(Collected data entries)
== Segment start ==

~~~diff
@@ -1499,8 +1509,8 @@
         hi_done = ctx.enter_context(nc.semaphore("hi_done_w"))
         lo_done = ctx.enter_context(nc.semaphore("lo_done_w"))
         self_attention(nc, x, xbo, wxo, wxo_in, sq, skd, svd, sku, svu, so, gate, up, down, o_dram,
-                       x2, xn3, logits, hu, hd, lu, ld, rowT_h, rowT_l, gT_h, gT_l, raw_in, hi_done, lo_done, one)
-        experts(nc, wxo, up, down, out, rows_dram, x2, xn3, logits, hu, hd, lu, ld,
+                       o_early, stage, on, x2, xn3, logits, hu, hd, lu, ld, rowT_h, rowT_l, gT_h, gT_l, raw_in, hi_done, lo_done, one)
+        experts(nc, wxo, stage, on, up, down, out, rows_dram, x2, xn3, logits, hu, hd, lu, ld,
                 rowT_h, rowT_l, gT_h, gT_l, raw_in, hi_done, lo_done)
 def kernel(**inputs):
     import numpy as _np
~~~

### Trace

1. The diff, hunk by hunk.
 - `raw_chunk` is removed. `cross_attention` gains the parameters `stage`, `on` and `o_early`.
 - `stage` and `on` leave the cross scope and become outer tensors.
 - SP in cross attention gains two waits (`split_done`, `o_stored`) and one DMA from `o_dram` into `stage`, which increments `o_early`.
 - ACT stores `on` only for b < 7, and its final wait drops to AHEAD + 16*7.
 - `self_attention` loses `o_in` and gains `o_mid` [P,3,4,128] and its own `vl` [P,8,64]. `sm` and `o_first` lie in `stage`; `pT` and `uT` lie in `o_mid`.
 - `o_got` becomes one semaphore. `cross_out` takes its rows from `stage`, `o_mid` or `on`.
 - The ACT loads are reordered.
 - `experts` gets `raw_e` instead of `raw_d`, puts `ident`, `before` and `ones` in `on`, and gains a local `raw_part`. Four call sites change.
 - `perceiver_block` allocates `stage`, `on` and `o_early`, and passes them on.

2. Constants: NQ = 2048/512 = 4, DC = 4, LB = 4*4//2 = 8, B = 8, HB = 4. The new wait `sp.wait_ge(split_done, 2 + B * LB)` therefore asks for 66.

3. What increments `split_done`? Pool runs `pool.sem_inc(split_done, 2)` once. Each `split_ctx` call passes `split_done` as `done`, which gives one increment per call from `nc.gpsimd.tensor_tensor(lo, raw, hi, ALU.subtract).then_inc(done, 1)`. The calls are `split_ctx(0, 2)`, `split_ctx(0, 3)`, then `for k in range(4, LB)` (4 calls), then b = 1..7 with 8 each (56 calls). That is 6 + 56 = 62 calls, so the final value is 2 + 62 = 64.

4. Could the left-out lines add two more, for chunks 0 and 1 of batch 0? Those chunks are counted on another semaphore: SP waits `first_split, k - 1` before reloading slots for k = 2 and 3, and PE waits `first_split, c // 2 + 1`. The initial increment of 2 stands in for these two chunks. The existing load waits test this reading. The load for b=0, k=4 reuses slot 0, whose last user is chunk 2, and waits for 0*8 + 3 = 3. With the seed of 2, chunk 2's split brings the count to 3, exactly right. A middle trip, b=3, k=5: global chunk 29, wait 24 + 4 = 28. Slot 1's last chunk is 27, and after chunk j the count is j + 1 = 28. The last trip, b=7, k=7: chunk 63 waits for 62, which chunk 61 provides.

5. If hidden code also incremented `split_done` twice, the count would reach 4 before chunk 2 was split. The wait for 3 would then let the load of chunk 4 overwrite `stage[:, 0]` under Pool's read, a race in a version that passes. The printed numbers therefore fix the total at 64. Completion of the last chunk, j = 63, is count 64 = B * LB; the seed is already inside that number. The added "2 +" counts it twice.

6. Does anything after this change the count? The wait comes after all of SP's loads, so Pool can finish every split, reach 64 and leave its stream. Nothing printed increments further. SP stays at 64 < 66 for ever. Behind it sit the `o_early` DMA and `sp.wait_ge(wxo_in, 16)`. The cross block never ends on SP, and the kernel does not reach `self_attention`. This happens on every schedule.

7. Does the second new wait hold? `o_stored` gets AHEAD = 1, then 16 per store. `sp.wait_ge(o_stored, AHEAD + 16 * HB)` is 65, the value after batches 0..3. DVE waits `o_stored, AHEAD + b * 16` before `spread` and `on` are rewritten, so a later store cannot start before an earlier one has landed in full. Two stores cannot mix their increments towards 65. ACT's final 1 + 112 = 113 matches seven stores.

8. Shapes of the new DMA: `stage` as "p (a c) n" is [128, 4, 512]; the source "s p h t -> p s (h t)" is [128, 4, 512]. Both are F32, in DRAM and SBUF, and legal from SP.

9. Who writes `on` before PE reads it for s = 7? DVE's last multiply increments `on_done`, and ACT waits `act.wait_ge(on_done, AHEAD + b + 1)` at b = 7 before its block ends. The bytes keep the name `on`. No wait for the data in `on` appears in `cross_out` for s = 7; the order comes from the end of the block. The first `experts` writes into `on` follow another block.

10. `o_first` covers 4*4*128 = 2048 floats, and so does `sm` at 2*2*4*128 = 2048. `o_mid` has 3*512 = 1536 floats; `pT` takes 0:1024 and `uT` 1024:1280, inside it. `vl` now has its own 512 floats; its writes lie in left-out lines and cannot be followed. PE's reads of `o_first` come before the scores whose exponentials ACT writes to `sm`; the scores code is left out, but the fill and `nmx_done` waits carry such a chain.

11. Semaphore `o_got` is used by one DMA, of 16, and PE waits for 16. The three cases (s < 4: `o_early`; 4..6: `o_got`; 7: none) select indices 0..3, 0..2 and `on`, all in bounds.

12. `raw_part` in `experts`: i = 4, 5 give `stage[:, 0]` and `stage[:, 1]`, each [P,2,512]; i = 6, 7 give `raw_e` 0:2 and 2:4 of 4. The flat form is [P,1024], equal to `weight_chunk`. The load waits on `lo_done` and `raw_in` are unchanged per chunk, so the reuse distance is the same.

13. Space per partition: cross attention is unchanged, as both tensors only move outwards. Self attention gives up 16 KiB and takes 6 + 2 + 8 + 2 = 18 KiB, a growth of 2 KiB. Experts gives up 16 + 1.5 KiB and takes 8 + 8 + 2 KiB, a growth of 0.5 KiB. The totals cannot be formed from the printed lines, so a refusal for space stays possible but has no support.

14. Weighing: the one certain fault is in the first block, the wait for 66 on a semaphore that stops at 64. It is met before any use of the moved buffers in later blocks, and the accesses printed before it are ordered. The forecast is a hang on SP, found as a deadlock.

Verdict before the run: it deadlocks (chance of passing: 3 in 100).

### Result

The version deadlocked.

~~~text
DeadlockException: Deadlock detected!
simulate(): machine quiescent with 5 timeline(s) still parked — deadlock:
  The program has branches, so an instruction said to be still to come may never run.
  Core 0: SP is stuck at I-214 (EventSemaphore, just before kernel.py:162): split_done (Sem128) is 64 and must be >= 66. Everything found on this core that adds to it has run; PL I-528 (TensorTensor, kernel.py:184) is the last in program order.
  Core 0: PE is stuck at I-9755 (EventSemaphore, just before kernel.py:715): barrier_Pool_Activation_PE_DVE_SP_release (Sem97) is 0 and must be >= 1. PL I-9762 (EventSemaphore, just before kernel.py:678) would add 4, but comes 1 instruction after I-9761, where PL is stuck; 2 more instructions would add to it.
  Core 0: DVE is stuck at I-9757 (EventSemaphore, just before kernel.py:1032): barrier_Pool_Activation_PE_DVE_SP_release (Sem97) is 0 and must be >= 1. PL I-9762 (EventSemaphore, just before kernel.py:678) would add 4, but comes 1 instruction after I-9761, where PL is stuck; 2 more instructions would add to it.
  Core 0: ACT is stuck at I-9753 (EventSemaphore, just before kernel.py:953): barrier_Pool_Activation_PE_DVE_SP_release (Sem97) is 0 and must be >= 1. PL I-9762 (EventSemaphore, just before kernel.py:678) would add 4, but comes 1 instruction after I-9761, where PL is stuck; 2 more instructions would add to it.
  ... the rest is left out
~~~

== Segment end ==

§ Problem statement
From the entries, copy every line in which the word "only" occurs.

§ Solution to this problem
 - ACT stores `on` only for b < 7, and its final wait drops to AHEAD + 16*7.
13. Space per partition: cross attention is unchanged, as both tensors only move outwards. Self attention gives up 16 KiB and takes 6 + 2 + 8 + 2 = 18 KiB, a growth of 2 KiB. Experts gives up 16 + 1.5 KiB and takes 8 + 8 + 2 KiB, a growth of 0.5 KiB. The totals cannot be formed from the printed lines, so a refusal for space stays possible but has no support.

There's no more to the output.